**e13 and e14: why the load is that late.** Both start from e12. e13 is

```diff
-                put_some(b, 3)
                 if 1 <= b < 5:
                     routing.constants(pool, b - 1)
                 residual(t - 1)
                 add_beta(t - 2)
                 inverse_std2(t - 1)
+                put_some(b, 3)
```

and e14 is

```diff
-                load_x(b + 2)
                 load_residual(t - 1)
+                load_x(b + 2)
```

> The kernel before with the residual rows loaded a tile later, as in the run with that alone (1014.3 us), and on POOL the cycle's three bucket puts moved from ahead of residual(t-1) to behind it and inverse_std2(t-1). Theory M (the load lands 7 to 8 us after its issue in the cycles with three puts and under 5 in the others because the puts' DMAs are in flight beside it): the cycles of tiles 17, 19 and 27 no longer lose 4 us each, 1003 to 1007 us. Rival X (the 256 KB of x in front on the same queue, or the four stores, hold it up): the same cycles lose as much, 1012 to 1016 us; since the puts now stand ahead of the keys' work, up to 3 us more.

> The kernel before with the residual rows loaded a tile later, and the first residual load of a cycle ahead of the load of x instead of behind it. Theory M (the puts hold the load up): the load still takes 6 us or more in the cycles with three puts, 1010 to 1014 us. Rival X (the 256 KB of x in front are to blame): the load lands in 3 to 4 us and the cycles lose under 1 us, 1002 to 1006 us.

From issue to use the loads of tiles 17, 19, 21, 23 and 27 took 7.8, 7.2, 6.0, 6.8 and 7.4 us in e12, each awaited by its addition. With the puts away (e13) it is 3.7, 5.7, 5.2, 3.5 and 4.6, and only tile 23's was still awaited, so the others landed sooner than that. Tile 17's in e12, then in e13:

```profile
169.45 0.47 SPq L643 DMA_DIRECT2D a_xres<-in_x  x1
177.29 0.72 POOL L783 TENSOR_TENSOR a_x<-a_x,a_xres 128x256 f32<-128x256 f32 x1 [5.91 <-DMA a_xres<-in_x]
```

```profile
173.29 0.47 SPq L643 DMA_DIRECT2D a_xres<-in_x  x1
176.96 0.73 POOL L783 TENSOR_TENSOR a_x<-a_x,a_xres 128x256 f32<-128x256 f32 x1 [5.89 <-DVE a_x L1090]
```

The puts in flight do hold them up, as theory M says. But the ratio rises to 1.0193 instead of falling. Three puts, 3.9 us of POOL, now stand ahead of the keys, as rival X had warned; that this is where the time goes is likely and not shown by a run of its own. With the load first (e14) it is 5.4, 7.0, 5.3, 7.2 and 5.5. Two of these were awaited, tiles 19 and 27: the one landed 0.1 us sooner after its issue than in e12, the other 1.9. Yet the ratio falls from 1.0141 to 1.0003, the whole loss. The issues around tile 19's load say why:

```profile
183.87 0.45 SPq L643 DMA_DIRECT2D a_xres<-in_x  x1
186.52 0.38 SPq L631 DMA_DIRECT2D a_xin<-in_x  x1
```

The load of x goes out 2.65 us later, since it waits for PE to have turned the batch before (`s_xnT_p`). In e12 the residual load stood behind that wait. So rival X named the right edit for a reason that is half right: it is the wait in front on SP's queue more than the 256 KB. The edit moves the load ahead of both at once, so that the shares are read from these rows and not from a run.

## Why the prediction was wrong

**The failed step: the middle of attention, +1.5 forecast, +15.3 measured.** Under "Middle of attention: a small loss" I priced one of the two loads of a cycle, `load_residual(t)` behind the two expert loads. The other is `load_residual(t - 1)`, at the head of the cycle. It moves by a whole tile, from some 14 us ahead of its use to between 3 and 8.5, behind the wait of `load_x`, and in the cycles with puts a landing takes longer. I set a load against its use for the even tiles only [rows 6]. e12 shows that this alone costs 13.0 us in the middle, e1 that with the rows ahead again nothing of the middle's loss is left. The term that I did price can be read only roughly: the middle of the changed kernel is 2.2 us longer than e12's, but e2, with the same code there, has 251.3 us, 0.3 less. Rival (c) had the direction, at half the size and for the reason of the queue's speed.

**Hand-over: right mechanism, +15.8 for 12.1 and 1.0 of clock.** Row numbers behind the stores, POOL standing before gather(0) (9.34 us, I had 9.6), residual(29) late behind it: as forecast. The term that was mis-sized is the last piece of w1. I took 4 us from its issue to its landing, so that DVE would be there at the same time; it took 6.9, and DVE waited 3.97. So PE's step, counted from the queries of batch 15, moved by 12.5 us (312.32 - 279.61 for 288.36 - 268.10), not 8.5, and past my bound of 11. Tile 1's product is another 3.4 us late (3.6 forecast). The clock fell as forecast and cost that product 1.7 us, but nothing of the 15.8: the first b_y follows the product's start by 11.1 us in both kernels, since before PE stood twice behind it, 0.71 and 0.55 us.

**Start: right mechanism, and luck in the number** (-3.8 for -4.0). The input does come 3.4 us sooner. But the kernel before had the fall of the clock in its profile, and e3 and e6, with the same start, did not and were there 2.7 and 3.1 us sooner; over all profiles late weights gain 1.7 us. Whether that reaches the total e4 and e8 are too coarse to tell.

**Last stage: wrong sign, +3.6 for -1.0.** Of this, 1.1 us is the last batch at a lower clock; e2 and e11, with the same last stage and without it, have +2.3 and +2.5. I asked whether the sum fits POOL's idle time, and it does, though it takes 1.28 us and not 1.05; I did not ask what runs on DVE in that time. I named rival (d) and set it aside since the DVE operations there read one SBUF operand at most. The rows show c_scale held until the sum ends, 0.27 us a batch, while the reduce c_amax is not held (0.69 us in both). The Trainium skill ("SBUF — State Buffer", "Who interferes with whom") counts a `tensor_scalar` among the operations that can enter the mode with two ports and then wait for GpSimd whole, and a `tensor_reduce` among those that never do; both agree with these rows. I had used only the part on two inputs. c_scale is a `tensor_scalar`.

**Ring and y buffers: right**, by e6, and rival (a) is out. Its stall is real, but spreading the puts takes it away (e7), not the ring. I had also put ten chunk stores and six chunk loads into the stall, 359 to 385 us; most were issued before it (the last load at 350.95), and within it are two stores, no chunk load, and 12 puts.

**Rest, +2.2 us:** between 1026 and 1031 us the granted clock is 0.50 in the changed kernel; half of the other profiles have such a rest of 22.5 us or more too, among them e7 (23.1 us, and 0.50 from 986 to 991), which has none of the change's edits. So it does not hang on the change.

^^^^^^^^

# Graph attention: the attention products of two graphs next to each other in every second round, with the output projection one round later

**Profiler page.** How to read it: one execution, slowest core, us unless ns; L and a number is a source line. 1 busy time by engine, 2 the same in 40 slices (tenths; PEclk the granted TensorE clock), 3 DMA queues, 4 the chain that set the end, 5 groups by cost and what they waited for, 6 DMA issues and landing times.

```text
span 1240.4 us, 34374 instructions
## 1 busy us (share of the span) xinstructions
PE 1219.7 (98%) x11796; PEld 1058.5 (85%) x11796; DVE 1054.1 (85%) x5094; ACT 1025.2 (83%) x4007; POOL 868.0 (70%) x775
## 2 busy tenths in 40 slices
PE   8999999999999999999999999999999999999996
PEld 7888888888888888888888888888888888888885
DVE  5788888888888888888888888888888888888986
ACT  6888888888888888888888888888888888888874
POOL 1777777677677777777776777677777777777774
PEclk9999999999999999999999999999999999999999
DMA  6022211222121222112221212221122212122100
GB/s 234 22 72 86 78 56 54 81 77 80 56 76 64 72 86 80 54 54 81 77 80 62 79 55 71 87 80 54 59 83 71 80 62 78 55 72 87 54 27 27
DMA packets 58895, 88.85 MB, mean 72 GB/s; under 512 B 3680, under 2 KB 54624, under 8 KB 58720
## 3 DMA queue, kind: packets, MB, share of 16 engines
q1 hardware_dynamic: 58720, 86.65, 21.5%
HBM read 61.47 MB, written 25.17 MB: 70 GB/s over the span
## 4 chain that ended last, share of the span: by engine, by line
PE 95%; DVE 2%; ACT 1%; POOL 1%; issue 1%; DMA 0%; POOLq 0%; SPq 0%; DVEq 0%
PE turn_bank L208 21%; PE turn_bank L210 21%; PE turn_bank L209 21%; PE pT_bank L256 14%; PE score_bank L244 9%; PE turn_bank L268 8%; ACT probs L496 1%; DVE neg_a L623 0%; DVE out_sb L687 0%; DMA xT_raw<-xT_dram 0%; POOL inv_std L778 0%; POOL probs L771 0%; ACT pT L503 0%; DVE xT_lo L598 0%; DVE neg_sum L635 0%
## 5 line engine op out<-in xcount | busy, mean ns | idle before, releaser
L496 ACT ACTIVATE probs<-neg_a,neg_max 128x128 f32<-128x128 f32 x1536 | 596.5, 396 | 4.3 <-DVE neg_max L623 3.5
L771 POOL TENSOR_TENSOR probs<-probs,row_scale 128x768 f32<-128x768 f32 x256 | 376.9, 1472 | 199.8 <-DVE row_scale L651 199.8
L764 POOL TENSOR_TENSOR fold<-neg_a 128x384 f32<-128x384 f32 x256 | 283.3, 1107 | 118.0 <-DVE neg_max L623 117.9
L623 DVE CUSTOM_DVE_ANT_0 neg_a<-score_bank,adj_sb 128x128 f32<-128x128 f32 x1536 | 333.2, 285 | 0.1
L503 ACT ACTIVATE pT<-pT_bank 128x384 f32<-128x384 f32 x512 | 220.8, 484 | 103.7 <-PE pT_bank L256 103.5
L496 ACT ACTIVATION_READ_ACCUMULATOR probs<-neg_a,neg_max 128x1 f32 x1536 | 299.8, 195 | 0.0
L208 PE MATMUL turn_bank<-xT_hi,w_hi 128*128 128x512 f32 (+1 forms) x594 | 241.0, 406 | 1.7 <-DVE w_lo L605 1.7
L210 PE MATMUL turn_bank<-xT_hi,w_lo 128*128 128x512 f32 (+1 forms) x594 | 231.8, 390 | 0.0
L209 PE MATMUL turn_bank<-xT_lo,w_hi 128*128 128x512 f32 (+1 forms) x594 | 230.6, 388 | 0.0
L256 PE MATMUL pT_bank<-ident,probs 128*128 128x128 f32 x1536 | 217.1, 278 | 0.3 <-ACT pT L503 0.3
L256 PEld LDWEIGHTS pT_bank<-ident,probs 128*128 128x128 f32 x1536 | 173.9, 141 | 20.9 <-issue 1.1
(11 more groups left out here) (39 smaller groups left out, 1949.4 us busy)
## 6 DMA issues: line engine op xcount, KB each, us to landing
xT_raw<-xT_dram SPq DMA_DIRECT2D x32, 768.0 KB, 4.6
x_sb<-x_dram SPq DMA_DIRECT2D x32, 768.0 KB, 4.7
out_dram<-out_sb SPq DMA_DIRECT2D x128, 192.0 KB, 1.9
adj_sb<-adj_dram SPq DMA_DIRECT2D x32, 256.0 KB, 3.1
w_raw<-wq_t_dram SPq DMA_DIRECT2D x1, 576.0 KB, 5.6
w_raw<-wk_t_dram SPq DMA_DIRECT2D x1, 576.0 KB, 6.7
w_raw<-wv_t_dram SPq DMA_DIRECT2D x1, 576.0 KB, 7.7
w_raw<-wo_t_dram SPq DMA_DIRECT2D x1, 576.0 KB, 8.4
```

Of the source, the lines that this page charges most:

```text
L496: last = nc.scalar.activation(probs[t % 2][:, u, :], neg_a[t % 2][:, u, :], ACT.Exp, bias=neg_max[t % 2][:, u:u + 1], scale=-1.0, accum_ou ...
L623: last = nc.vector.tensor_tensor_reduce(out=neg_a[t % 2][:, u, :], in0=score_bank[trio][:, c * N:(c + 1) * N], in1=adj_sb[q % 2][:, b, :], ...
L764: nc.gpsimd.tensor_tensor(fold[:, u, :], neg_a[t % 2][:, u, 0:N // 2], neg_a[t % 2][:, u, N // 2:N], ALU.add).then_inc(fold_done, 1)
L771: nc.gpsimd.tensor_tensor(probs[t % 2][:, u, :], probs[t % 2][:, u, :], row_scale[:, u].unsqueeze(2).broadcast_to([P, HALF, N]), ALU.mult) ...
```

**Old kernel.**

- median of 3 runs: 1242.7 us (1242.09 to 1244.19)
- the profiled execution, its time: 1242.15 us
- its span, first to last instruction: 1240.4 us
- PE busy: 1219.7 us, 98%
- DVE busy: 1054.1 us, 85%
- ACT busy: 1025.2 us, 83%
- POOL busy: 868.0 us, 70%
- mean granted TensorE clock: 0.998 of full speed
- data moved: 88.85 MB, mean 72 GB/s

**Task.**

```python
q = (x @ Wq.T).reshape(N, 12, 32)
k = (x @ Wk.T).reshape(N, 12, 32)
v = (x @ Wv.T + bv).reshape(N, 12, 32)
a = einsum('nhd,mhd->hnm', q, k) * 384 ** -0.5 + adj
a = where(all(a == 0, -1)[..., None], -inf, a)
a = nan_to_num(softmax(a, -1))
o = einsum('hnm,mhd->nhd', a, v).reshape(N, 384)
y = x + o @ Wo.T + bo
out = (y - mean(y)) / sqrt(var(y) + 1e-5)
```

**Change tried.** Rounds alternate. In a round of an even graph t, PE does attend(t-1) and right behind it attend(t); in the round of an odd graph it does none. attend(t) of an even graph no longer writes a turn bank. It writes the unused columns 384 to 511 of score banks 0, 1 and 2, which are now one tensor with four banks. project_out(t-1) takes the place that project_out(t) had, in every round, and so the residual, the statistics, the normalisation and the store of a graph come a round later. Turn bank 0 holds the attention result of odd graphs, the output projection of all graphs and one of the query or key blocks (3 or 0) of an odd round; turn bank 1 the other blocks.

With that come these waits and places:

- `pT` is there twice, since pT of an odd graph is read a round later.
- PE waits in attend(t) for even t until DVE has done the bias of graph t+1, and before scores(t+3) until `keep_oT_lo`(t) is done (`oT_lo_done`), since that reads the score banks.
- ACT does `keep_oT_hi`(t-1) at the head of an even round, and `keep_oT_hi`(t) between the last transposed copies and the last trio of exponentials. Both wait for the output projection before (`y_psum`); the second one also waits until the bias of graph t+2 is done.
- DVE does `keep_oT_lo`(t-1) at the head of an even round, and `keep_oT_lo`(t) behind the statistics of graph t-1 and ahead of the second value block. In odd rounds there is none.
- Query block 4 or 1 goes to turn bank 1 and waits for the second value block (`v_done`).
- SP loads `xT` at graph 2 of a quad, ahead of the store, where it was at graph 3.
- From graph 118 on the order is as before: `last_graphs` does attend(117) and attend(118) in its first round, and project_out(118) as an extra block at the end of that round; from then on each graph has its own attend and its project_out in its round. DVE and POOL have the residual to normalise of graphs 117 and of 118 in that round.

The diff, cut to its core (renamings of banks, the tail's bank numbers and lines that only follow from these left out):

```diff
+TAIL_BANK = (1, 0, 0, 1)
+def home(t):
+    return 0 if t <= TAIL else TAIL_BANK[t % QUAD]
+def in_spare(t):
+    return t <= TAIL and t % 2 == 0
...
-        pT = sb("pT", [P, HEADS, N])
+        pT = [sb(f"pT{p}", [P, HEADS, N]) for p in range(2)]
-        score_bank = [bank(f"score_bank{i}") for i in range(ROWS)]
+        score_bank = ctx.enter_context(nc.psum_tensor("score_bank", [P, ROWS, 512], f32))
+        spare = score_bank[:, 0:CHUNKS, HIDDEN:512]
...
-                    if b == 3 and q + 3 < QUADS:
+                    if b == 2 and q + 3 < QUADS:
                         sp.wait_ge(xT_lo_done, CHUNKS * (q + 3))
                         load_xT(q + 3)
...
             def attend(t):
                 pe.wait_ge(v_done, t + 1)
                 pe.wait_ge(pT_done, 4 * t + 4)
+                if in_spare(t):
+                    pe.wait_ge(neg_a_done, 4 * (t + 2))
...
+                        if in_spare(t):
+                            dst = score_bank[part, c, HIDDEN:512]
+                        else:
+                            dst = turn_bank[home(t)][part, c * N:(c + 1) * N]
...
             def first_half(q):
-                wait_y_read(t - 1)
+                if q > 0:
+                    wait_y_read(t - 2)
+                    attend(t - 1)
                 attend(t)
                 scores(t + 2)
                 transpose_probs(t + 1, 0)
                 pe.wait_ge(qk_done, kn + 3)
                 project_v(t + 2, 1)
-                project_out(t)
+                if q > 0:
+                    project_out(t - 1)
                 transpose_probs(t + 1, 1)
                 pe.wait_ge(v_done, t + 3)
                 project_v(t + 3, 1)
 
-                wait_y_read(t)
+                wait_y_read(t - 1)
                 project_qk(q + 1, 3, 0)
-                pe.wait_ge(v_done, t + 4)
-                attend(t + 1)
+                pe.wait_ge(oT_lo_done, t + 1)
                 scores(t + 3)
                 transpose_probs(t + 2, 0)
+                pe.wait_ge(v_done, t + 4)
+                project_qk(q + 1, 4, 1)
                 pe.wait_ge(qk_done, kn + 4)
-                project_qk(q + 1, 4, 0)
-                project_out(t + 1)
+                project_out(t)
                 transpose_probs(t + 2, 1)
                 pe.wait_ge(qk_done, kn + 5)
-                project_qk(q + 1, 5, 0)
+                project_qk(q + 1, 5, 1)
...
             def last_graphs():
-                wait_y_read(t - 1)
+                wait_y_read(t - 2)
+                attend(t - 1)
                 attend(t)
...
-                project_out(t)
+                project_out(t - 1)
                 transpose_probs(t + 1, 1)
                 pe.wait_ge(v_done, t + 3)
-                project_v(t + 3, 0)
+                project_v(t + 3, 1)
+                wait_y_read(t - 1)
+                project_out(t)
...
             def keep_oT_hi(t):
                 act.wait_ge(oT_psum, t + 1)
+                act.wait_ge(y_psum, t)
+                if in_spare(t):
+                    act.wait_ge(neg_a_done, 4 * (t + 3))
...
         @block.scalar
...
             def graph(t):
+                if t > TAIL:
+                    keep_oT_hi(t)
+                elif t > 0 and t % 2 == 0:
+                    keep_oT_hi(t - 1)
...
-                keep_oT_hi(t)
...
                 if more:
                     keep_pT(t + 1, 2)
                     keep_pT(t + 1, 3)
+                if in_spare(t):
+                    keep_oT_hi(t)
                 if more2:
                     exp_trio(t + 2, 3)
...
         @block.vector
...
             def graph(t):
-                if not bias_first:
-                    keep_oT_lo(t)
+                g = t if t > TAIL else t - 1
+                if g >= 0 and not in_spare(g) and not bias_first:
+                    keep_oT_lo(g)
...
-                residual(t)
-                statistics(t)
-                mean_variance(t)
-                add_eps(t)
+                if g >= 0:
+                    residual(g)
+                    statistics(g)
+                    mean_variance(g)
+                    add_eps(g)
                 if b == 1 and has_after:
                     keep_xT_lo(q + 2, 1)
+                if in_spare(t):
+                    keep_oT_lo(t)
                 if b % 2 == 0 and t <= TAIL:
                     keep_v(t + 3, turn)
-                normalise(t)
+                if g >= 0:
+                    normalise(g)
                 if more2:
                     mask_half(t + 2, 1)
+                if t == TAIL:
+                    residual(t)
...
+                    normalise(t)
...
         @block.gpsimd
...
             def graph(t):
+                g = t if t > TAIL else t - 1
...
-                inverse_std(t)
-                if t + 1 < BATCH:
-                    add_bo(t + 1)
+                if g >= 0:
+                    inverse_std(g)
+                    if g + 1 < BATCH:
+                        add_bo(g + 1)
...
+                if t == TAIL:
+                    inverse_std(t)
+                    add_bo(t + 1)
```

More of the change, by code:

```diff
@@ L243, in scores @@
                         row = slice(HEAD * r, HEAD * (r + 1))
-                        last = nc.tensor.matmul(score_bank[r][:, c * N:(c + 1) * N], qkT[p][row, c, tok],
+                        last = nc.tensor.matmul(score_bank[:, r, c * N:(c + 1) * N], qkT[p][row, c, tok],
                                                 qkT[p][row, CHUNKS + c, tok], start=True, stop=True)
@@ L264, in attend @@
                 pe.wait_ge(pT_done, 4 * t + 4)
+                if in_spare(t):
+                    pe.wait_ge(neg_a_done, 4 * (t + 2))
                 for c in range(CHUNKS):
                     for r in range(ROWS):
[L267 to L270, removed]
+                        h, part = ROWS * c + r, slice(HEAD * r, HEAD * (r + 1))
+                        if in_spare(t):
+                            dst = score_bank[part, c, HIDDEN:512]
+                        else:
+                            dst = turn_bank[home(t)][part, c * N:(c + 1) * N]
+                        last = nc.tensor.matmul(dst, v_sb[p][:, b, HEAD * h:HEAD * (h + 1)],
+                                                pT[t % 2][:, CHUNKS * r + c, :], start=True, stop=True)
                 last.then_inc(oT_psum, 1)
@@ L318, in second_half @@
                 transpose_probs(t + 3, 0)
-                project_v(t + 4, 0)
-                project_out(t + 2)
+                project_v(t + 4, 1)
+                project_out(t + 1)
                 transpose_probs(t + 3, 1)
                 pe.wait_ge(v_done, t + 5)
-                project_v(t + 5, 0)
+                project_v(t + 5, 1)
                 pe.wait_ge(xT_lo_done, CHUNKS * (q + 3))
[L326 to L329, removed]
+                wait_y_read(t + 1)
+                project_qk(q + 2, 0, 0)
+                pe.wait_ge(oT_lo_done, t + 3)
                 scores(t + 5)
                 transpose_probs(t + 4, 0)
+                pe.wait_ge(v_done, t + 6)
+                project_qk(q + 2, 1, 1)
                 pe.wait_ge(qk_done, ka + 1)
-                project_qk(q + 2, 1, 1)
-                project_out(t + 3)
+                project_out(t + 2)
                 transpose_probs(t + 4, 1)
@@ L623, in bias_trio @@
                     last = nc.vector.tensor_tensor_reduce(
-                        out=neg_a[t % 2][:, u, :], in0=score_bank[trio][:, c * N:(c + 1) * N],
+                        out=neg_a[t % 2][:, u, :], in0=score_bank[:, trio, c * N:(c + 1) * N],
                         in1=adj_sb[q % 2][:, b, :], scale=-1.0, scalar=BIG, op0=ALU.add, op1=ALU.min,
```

^^^^^^^^

WHAT IS REQUIRED:
Whenever a line in the data holds "alone", copy that line.

RESULT:
> The kernel before with the residual rows loaded a tile later, as in the run with that alone (1014.3 us), and on POOL the cycle's three bucket puts moved from ahead of residual(t-1) to behind it and inverse_std2(t-1). Theory M (the load lands 7 to 8 us after its issue in the cycles with three puts and under 5 in the others because the puts' DMAs are in flight beside it): the cycles of tiles 17, 19 and 27 no longer lose 4 us each, 1003 to 1007 us. Rival X (the 256 KB of x in front on the same queue, or the four stores, hold it up): the same cycles lose as much, 1012 to 1016 us; since the puts now stand ahead of the keys' work, up to 3 us more.
**The failed step: the middle of attention, +1.5 forecast, +15.3 measured.** Under "Middle of attention: a small loss" I priced one of the two loads of a cycle, `load_residual(t)` behind the two expert loads. The other is `load_residual(t - 1)`, at the head of the cycle. It moves by a whole tile, from some 14 us ahead of its use to between 3 and 8.5, behind the wait of `load_x`, and in the cycles with puts a landing takes longer. I set a load against its use for the even tiles only [rows 6]. e12 shows that this alone costs 13.0 us in the middle, e1 that with the rows ahead again nothing of the middle's loss is left. The term that I did price can be read only roughly: the middle of the changed kernel is 2.2 us longer than e12's, but e2, with the same code there, has 251.3 us, 0.3 less. Rival (c) had the direction, at half the size and for the reason of the queue's speed.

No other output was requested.